Next: Loading of Datasets
Up: Collections
Previous: Collections
The loading strategy developed
for building the initial collections of ADL
to be made available over the WWW
involves the loading of both information
already in digital form and information
being digitized as part of the ADL project.
Conditions that materials already in digital form
should satisfy in order to be eligible for loading
into ADL include the following.
-
The materials should currently be in the collections
of the MIL or the new ADL clone at SDSC.
Since the long-term objectives of ADL
include the current objectives of the MIL,
this is a useful criterion.
-
In general, the materials should be unencumbered in terms
of intellectual property rights. Nevertheless,
we will attempt to load some materials that are
encumbered to demonstrate our ability to handle
intellectual property rights issues,
as in the case of items for which
the collection of fees is mandated
or where data has been licensed to UC,
as in the case of California SPOT imagery.
-
In terms of the choice of collection items,
we believe that, in order of importance,
the materials should initally be chosen to:
-
serve particular
target user groups within the context of ADL;
-
be of value as ``experimental'' datasets for ADL's research,
such as evaluating how users respond to digital items
of various classes or observing what
unexpected uses are made of geospatial information
when it is made available in digital form;
-
satisfy criteria for general use,
as long as ADL does not unnecessarily duplicate
other collection efforts.
In particular, the experimental datasets could be used
to exploit ADL's comparative advantage which
is the use of spatial footprints to make
surprising linkages among information items.
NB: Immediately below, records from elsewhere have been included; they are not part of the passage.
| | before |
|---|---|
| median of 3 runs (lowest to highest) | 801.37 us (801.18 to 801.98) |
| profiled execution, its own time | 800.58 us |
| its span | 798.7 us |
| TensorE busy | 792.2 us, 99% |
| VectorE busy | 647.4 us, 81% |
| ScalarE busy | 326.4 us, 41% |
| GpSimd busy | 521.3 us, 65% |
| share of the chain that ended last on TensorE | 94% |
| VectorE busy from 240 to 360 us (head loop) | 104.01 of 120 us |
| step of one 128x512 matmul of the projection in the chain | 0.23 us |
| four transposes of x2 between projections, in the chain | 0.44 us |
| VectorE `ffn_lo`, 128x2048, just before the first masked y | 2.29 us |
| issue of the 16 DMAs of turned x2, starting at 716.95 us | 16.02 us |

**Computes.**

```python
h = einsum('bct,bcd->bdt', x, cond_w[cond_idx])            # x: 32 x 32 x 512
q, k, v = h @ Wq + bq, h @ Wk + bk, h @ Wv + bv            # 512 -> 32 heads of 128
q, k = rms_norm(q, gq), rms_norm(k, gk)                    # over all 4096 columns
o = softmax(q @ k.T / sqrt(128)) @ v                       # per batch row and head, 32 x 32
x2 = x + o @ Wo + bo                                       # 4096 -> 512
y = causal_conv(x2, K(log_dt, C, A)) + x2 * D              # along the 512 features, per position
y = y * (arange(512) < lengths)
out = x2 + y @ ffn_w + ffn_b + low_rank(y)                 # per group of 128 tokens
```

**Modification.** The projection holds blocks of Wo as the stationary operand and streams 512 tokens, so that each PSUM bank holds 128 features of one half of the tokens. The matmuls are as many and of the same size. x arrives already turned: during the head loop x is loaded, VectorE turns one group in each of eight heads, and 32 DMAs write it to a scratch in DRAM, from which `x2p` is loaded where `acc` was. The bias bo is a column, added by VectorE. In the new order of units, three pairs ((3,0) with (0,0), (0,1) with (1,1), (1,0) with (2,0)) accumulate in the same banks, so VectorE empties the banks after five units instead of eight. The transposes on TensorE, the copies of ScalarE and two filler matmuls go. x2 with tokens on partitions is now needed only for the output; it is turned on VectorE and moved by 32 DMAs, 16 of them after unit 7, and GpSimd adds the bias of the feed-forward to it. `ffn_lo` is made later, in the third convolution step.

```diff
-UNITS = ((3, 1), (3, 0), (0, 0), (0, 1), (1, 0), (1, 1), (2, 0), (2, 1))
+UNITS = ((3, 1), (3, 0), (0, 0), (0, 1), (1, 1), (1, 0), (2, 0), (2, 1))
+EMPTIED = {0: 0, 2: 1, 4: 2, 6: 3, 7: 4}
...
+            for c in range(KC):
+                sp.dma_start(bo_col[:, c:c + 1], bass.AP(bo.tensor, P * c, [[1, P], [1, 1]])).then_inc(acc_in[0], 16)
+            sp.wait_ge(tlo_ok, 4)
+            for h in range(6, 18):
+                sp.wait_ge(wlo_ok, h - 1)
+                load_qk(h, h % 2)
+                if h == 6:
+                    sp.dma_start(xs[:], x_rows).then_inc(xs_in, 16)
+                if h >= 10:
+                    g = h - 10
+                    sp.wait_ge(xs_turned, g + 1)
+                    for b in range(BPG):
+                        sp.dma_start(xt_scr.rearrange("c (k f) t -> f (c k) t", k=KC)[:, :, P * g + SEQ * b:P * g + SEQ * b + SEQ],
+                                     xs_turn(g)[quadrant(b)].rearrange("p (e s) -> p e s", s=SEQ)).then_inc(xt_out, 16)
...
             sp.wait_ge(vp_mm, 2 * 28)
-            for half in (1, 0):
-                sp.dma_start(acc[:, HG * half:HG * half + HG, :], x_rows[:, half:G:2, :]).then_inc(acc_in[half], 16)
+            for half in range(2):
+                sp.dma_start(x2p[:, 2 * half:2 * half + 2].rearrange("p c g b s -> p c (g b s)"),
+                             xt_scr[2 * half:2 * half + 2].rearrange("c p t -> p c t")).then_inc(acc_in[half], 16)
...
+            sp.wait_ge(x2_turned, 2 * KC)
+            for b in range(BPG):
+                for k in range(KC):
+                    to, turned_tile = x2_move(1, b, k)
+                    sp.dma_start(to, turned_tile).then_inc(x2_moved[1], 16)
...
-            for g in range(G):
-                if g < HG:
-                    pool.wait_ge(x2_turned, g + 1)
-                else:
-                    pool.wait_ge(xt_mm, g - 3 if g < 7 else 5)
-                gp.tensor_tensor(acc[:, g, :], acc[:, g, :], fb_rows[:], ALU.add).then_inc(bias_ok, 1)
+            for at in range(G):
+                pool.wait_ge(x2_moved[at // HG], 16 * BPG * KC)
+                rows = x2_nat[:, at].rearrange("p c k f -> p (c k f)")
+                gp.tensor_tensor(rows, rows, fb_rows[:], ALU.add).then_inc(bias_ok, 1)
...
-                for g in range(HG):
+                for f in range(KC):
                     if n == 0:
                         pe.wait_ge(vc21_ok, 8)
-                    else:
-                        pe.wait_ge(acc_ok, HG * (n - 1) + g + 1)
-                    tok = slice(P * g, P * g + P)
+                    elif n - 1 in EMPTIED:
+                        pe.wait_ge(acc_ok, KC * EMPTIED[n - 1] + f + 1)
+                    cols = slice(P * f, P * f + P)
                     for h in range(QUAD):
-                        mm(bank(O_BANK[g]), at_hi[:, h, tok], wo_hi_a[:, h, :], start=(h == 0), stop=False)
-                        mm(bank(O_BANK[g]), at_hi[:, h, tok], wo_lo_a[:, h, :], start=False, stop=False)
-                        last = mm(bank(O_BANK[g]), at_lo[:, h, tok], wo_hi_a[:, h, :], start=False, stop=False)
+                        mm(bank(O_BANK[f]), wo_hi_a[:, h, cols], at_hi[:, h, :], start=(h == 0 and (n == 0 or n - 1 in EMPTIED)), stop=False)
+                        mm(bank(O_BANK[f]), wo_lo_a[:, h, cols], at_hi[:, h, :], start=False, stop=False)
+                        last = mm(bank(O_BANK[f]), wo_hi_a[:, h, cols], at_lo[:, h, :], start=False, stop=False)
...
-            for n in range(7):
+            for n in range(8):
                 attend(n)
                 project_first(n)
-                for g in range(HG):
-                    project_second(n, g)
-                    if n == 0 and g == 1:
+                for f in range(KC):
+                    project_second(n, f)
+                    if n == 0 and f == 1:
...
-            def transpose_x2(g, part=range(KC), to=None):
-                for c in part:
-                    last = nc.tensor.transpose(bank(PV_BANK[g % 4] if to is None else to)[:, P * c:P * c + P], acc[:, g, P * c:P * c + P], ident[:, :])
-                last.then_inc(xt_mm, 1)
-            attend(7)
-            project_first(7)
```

Conceptual examples of such datasets
are the Bible, the works of Shakespeare,
and information on palaeoenvironments.
-
the materials should ingestible into ADL
at relatively low cost.
We believe that an important initial focus
for ADL's collection should be information that supports
basic science, including the Earth and Social Sciences.
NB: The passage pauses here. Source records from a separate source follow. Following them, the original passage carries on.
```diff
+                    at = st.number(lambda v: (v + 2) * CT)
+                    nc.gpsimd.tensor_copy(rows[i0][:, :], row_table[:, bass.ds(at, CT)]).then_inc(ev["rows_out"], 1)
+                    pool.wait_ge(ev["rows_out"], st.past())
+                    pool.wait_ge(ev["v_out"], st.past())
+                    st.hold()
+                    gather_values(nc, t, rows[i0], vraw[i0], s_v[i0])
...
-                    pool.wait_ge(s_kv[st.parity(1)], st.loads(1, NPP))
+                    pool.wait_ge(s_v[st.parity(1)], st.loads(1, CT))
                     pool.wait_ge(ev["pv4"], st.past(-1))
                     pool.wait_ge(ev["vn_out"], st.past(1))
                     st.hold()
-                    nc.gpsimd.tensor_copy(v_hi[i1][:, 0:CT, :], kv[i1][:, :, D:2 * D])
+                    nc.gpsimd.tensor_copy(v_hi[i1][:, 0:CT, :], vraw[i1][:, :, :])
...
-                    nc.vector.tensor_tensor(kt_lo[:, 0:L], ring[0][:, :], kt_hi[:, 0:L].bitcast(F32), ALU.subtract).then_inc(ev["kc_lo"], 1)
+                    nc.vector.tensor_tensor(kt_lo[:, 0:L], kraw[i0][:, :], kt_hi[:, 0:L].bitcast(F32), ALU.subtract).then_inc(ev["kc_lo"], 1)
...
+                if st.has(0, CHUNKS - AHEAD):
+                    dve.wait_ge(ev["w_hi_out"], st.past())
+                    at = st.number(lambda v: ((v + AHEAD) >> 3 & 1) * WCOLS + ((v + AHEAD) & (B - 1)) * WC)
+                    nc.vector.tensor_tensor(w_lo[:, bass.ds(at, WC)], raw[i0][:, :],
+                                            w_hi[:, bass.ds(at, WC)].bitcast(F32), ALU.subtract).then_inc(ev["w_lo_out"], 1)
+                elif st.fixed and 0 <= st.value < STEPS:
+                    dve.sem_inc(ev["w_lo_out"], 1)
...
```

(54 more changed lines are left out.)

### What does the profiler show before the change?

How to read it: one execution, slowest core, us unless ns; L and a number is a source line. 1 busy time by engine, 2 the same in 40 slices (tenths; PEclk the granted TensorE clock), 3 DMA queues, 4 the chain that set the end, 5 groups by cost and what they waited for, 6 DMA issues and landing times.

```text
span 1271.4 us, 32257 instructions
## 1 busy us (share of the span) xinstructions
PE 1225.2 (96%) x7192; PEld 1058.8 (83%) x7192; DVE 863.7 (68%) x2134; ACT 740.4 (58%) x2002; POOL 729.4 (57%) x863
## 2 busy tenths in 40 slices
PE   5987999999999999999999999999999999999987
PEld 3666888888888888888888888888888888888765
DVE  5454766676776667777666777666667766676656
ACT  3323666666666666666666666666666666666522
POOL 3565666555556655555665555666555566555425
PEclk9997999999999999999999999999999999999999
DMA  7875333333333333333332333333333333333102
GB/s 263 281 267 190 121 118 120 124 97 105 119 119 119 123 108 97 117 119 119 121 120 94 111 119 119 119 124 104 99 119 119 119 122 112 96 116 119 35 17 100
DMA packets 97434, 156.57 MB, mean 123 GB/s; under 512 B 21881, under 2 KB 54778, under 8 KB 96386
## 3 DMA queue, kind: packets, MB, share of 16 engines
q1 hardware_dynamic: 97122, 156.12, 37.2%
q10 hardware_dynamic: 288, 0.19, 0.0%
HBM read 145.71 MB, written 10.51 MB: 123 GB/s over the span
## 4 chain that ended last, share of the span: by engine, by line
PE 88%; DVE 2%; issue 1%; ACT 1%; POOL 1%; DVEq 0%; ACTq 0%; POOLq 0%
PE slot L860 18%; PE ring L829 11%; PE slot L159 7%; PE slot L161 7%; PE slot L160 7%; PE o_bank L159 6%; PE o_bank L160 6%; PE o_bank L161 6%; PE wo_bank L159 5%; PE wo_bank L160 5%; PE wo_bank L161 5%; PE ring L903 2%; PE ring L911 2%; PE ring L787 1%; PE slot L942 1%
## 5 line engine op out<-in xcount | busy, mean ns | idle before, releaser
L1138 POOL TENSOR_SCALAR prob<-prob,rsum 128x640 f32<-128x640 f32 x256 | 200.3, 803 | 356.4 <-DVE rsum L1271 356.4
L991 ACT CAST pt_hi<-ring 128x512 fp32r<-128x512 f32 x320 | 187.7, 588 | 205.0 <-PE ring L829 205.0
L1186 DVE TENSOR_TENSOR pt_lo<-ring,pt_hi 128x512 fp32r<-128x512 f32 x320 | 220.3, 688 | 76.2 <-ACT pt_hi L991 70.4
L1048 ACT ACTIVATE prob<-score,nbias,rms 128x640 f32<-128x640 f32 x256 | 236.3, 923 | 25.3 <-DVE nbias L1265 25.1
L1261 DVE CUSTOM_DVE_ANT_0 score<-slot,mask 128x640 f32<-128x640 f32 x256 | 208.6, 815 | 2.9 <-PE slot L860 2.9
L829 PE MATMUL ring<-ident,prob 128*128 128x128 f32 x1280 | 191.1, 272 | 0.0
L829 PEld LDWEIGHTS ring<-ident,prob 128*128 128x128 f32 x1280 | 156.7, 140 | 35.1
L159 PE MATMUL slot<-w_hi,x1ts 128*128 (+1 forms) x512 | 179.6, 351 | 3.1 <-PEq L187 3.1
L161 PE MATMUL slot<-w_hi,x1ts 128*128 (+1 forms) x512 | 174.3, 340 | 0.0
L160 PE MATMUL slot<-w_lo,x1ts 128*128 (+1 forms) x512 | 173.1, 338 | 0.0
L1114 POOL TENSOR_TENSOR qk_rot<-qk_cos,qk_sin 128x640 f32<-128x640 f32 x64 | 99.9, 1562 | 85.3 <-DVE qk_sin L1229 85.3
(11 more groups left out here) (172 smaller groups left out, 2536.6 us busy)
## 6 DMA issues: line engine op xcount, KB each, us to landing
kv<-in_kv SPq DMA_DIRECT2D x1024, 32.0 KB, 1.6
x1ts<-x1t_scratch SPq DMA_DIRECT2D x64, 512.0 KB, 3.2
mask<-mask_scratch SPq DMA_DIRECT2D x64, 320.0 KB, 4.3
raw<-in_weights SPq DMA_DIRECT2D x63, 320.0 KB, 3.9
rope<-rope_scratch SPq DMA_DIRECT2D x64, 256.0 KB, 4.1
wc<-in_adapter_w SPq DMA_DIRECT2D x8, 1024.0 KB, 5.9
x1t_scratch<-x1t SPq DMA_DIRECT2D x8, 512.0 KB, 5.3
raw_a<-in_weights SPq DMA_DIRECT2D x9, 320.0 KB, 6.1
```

We have therefore begun the process of identifying important
datasets in certain areas of science, such as seismology
(see below.)
It is also clear that an important goal for ADL
is to support collections in a manner
that allows users to integrate diverse information
concerning specified geographic areas.
We have identified several candidate datasets that each satisfy at
least some these criteria.
These datasets, together with their appropriate sizes,
include:
-
items of value to specific communities, such as
-
Sierra Nevada Ecologic Project data: 3 GB;
-
Mojave Ecologic Project data: 4 GB
(this database is currently under construction,)
-
Experimental datasets, such as
- Two dates of scanned aerial photographs of Santa Barbara County
and the associated texture/color characterizations of features in the
photographs: 30 GB.
-
Generally useful items, such as
-
US Geological Survey Digital Raster Graphics
(topographic maps, production in process): 30 GB;
-
US Geological Survey Digital Elevation Models
at 3 arc seconds and 1 arc second for California: 17 GB;
-
US Bureau of the Census TIGER and STF files (in vector format); 10 GB
-
US Geological Survey Digital Line Graphs: 10 GB;
-
ETOPO5: 0.6 GB;
-
Digital Chart of the World (DCW): 2.5 GB;
These datasets have an aggregate volume of approximately 100GB.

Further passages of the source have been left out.